[Extracted data entries]

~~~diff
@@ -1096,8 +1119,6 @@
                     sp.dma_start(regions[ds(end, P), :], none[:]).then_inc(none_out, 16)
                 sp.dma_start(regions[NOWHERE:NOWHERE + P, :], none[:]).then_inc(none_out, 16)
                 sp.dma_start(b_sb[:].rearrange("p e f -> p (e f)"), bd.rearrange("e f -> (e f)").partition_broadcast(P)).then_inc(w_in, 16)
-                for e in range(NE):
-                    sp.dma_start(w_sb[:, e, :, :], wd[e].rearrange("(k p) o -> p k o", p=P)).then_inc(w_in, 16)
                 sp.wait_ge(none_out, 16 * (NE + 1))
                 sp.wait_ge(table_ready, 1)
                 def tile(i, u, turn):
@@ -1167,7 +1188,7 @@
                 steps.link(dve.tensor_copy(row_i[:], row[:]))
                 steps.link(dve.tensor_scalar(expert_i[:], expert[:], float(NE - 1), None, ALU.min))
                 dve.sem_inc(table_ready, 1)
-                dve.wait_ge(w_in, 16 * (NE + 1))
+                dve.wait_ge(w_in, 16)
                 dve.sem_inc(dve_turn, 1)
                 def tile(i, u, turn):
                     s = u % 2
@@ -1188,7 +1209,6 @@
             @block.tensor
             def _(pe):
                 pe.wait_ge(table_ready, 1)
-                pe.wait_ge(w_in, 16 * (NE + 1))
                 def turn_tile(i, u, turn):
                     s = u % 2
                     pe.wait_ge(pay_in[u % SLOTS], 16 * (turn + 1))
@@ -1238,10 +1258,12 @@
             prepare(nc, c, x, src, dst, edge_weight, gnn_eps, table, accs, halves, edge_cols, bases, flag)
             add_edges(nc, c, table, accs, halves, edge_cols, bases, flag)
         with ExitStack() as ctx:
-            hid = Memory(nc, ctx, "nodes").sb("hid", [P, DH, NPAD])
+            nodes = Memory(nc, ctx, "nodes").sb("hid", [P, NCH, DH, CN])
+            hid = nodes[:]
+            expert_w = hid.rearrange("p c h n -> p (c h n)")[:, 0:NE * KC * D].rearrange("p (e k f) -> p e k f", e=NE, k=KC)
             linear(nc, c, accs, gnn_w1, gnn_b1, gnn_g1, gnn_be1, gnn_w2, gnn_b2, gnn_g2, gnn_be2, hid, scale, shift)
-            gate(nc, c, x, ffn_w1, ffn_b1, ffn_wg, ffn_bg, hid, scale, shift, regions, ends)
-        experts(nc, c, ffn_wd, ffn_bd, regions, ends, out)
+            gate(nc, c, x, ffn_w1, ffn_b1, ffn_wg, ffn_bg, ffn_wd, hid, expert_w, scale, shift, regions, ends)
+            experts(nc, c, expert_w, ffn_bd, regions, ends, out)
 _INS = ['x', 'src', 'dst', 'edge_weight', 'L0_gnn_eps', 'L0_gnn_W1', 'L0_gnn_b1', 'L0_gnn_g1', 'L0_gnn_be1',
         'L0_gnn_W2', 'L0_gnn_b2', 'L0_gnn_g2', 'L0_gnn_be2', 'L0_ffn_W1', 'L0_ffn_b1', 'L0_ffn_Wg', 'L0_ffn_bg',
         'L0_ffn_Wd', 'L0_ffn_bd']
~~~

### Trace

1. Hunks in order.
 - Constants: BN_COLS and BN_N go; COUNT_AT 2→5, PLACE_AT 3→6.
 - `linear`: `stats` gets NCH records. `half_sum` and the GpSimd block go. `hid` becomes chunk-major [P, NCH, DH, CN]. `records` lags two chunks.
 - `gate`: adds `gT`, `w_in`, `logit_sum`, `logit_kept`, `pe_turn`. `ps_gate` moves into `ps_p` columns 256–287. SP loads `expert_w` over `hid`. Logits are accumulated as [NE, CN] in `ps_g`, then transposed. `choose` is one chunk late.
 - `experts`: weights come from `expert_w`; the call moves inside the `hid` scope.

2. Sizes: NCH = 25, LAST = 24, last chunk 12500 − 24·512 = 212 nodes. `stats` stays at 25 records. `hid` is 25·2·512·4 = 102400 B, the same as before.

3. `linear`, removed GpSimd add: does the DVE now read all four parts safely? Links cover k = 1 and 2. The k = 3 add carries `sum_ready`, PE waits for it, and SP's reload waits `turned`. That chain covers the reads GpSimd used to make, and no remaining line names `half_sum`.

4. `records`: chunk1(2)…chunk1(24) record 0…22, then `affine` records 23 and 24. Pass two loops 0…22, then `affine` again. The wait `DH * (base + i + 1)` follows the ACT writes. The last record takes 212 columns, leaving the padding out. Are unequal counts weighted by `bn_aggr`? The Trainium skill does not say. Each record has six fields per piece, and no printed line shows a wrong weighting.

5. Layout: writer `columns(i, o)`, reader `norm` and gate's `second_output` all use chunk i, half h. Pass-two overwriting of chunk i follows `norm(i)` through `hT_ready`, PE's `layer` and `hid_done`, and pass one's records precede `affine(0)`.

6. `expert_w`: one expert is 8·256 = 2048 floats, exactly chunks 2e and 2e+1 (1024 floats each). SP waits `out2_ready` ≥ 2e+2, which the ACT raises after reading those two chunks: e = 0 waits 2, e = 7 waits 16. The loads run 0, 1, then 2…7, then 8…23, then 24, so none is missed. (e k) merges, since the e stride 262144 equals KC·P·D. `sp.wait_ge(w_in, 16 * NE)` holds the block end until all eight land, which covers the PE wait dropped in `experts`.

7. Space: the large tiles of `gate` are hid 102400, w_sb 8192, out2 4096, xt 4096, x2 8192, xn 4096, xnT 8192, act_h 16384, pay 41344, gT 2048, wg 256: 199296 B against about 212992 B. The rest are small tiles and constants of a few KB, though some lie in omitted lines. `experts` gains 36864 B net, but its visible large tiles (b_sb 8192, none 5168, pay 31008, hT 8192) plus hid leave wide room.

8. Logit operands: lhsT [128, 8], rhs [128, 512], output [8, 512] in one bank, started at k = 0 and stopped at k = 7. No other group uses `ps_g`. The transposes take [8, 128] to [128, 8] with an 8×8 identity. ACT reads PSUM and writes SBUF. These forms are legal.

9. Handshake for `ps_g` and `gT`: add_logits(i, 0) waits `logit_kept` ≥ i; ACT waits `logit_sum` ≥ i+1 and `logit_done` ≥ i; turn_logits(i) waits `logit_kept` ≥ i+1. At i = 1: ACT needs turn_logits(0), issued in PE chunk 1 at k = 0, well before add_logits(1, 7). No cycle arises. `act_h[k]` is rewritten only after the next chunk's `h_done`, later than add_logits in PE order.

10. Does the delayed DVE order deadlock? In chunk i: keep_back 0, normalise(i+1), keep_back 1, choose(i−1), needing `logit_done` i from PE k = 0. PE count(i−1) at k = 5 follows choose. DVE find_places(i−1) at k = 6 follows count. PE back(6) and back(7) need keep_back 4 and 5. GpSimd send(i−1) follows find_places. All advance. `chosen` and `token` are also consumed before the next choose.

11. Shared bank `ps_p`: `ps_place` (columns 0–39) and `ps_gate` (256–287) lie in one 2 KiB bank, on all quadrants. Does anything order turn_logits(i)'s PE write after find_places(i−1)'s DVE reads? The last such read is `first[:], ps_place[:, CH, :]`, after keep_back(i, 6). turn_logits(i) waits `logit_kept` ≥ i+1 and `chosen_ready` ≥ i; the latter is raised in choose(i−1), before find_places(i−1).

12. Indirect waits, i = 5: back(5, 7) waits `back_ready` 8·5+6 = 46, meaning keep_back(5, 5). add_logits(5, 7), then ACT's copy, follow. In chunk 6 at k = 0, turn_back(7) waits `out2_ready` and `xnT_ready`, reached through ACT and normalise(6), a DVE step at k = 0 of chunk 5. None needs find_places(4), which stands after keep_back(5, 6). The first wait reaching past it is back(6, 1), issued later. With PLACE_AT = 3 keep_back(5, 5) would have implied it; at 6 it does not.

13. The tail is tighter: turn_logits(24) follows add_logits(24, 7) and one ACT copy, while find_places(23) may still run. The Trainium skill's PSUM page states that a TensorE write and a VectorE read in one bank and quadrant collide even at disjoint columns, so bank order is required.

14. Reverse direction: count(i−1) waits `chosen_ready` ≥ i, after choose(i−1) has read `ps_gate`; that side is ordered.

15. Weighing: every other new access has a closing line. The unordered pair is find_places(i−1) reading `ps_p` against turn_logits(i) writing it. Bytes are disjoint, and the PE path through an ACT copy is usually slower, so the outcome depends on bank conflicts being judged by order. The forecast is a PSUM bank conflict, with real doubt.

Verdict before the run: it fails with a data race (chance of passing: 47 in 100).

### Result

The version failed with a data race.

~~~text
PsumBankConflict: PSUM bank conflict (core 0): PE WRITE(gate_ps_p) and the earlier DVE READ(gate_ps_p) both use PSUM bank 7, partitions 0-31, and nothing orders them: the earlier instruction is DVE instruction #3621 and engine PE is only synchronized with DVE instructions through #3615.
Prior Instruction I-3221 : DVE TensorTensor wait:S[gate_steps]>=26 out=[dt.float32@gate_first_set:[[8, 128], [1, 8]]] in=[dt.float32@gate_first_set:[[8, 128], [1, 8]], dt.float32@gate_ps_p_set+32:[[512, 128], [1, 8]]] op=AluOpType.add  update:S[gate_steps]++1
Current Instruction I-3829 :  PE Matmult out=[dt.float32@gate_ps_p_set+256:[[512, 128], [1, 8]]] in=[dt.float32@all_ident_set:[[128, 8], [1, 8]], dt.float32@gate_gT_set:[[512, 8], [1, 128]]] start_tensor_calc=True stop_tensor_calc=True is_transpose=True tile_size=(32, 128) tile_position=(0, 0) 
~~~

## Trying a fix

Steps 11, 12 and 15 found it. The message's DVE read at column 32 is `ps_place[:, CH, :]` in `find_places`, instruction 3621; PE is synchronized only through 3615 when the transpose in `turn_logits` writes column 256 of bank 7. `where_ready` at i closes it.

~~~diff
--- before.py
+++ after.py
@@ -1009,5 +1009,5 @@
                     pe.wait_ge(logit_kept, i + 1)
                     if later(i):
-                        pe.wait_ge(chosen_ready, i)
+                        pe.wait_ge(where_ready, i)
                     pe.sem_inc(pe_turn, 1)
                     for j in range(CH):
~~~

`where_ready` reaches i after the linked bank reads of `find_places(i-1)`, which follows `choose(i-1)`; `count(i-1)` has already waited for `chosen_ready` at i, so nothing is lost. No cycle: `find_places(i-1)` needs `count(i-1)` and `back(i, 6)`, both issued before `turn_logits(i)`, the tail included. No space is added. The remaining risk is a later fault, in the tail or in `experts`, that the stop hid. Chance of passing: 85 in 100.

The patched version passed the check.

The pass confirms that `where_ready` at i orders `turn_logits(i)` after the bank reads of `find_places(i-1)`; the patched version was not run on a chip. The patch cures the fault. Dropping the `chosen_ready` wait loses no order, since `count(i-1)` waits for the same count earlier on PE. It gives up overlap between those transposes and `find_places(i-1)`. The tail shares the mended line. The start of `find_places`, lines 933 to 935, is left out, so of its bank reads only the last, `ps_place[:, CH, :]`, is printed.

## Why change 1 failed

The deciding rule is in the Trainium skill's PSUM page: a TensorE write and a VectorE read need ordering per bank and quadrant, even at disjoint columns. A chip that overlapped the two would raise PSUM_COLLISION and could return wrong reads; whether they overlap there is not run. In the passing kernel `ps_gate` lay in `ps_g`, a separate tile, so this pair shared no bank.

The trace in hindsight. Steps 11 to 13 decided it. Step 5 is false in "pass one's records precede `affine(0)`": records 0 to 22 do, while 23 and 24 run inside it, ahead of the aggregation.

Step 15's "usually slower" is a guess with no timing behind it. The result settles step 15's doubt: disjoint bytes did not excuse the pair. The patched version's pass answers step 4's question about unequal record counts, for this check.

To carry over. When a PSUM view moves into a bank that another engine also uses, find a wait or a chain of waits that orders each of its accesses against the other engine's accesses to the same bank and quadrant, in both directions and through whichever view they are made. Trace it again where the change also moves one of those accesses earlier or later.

[WORK TO BE COMPLETED]
Across the records above, show each line containing the word "stats".

[PROBLEM SOLUTION]
 - `linear`: `stats` gets NCH records. `half_sum` and the GpSimd block go. `hid` becomes chunk-major [P, NCH, DH, CN]. `records` lags two chunks.
2. Sizes: NCH = 25, LAST = 24, last chunk 12500 − 24·512 = 212 nodes. `stats` stays at 25 records. `hid` is 25·2·512·4 = 102400 B, the same as before.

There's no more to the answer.